Operando num espaço multifacetado, no qual tudo é reversível, pois cada ponto de partida pode ser o de
chegada, Pedro Tudela aborda o som como matéria plástica, como médium de expressão. Expondo os objetos a
múltiplas ambiências sonoro-musicais que penetram e alteram a sua apreensão, incentiva deslocações do centro
de gravidade visual para zonas mais abstratas e variáveis de compreensão. Realça a rutura, o corte
epistemológico, provocado pelo contacto do elemento sonoro com a morfologia do objeto, evitando estereótipos,
fixação de uma obra numa forma absoluta e definitiva. Usa estratégias de desestruturação sobre a linearidade e a
continuidade da relação entre a imagem e a palavra, inserindo no espaço visual um novo código de leitura.
Organiza formas sonoras e visuais coexistentes, conteúdos ou elementos funcionais inacessíveis à razão, cuja
verdade e necessidade de ordenação podem ter uma origem racional. Explora a disjunção como tática de
inversão das lógicas de compreensão, enfatizando a visibilidade e significação do todo interativo
som/imagem/palavra. Justapondo linguagens liberta sensações aleatórias e perceções intuitivas que contrariam
a vinculação do objeto à sua forma ou à função determinada pelo valor da sua utilização.

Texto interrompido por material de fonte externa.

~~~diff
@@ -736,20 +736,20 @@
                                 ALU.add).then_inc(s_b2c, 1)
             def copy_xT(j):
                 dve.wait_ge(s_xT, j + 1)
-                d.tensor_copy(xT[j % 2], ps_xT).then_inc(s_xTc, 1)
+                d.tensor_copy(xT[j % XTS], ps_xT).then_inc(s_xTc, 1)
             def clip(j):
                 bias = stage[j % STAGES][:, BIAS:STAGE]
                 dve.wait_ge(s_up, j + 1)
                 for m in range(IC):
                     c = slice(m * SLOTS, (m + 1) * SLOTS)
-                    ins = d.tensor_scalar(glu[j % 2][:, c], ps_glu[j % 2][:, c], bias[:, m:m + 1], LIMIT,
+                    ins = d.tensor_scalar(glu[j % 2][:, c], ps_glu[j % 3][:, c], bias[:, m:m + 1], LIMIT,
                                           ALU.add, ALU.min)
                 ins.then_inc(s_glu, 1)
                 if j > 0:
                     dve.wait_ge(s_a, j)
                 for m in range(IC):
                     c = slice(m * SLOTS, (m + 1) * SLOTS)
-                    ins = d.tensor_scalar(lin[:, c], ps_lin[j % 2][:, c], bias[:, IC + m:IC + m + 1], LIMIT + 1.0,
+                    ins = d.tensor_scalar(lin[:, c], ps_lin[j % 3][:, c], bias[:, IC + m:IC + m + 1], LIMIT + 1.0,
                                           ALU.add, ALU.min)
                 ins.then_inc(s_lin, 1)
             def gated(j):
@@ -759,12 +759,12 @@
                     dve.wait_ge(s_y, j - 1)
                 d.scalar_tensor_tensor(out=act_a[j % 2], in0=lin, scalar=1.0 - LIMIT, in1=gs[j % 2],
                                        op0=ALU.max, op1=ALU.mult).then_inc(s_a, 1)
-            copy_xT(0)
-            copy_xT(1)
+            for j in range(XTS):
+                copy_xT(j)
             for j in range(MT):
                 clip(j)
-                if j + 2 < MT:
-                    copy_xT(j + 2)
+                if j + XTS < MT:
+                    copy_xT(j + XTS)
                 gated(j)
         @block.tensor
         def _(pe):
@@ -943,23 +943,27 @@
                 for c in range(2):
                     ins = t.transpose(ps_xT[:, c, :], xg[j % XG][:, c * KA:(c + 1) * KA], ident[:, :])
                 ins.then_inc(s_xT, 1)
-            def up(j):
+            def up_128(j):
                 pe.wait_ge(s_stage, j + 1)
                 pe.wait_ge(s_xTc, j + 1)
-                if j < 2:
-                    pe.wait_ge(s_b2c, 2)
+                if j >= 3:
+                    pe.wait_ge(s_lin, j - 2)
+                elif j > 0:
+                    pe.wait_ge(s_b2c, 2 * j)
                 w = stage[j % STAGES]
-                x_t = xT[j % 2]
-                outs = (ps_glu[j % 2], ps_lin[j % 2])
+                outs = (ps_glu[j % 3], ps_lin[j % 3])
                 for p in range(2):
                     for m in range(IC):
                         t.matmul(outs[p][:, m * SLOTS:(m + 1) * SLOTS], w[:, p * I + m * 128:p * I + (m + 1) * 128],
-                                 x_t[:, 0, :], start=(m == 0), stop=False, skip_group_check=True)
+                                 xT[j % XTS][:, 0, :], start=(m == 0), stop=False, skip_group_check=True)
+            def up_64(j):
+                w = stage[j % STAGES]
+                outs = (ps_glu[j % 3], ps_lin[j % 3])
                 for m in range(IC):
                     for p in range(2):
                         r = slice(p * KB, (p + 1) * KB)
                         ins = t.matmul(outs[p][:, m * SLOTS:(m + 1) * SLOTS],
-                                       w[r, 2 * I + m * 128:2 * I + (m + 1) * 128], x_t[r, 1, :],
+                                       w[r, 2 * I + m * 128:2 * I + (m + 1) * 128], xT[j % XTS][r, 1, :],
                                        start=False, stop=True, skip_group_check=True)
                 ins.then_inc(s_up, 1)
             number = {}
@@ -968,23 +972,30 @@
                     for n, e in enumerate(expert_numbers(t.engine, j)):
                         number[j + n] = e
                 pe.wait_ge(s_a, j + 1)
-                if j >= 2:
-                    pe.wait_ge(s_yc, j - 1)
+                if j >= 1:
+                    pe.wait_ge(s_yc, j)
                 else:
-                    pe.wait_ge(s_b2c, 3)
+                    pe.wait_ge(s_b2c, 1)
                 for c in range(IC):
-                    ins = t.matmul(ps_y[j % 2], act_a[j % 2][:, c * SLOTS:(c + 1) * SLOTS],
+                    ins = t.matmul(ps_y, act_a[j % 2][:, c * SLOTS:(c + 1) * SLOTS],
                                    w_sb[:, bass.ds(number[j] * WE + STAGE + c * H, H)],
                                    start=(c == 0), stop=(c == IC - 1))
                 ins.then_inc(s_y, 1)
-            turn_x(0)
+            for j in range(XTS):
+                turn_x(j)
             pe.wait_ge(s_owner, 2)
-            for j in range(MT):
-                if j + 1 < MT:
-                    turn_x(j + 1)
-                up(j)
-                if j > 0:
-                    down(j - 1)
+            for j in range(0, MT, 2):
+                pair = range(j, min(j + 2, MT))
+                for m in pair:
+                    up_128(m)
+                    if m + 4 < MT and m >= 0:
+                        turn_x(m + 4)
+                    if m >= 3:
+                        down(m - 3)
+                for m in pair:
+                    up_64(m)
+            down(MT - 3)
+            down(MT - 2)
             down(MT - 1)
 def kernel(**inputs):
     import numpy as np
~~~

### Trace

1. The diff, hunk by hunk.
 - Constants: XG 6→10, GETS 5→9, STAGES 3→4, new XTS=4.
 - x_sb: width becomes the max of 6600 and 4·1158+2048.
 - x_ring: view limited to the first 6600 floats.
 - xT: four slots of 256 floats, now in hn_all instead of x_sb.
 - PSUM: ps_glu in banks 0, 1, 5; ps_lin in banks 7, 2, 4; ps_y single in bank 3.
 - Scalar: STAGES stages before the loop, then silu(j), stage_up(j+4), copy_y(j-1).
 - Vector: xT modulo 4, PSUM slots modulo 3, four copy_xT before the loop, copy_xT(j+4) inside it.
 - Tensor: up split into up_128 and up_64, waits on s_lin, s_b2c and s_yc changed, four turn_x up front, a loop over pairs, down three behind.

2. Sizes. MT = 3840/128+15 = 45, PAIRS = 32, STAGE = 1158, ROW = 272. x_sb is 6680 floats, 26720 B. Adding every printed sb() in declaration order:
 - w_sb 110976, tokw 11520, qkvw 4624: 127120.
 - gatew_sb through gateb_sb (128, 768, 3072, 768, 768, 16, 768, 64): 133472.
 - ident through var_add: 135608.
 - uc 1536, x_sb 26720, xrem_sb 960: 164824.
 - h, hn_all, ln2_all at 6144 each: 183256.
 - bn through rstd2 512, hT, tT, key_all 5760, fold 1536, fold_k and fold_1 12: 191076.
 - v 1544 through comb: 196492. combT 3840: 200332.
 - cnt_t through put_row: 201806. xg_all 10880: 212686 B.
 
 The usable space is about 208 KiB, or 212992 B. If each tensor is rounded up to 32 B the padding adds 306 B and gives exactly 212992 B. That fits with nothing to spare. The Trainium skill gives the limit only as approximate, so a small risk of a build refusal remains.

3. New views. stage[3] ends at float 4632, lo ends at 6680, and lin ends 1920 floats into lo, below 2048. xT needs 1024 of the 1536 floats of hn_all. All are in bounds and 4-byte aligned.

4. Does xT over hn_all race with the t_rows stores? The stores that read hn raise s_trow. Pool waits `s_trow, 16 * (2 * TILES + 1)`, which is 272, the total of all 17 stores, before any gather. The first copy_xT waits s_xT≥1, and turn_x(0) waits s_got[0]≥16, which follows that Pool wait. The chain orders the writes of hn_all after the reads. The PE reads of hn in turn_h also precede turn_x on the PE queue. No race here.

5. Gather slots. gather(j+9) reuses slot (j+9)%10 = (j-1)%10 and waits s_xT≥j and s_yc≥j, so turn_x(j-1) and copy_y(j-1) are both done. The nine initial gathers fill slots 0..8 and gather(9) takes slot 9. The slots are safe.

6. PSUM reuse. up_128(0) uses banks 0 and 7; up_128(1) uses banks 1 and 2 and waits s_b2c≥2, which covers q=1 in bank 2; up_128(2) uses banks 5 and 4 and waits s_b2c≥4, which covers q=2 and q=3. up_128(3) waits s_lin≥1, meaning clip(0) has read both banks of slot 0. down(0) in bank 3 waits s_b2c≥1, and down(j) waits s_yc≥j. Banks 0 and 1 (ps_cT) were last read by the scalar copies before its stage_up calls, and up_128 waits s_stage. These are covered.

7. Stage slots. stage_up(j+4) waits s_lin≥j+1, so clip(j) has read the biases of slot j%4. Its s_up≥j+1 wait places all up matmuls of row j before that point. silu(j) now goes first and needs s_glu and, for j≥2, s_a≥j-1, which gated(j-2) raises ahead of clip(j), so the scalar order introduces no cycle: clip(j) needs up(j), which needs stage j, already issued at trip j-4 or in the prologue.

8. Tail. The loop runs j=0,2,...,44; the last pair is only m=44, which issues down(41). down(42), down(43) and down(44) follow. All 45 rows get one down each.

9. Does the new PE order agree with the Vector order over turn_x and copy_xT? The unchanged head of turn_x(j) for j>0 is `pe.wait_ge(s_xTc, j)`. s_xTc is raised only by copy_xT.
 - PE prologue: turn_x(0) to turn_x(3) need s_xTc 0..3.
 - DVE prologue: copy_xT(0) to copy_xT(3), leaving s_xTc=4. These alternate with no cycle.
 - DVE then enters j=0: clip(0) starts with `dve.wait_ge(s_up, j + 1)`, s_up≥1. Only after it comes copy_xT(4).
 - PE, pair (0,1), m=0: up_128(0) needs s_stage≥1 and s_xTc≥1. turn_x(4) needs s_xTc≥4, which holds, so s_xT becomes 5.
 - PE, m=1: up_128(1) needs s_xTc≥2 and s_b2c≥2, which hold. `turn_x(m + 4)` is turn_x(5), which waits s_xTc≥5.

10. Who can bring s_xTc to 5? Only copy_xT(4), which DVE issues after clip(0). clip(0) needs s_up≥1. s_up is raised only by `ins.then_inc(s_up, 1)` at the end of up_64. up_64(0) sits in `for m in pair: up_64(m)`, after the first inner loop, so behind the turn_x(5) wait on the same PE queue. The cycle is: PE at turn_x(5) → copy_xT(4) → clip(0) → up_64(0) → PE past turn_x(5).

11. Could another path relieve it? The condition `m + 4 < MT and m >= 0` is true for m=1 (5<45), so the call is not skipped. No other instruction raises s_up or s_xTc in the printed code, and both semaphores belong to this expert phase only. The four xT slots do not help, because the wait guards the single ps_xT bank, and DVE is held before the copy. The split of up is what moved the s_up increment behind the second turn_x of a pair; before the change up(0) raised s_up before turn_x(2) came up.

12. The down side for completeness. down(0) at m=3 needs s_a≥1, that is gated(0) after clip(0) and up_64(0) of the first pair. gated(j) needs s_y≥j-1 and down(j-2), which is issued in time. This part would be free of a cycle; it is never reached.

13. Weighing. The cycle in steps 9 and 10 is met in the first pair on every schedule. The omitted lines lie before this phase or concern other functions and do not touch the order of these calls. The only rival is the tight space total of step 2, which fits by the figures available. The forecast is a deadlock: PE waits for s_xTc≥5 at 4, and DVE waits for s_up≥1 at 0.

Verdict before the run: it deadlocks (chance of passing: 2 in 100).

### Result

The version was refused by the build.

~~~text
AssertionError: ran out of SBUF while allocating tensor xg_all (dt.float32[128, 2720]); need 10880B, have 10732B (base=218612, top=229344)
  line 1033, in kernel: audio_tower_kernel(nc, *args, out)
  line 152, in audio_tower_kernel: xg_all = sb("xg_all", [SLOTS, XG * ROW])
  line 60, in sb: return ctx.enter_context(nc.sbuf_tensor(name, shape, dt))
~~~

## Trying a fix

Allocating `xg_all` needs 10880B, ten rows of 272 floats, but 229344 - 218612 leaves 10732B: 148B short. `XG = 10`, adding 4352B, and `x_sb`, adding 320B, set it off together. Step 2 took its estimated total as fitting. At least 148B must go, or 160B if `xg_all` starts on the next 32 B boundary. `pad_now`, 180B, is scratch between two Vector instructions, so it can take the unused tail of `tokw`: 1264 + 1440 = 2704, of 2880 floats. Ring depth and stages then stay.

Agindo dialeticamente
sobre a ligação entre forma e conteúdo, incentiva novas recriações a partir das reminiscências dos materiais
trabalhados, o que confere autenticidade à obra, pois desincorpora-a dos valores de uso tradicionalmente
incensados por um sistema de arte gerida pela mesma lógica das forças de mercado.

Esta exposição não pretende realizar uma leitura histórica nem fazer um cronograma abreviado de um longo
percurso de exploração sobre as múltiplas conexões entre o campo sonoro, o visual e a palavra, tópicos
trabalhados pela artista. Não deseja sequer apresentar uma seleção exemplificativa do que foram ou são as
abordagens do seu ofício multidisciplinar. Apenas procura, numa realidade alheada, saturada, fugidia e
movediça, quase insonorizada pelo excesso de discursos, de imagens e sons, abrir pequenos hiatos de
inteligibilidade de uma produção artística vasta e singular, centrada no significado da audição. Tem ainda como
objetivo efetuar um amplo processo de atuação crítica, provocando reações e dissensões sobre uma realidade que
produz demasiados objetos de consumo com a promessa de proporcionar prazer e satisfação, quando na
verdade, reproduz a sua falta.


(1) Pierre Schaeffer, «La sévère mission de la musique», Revue d’esthétique, Musiques nouvelles, Ed. Klincksieck, Paris,1968, p.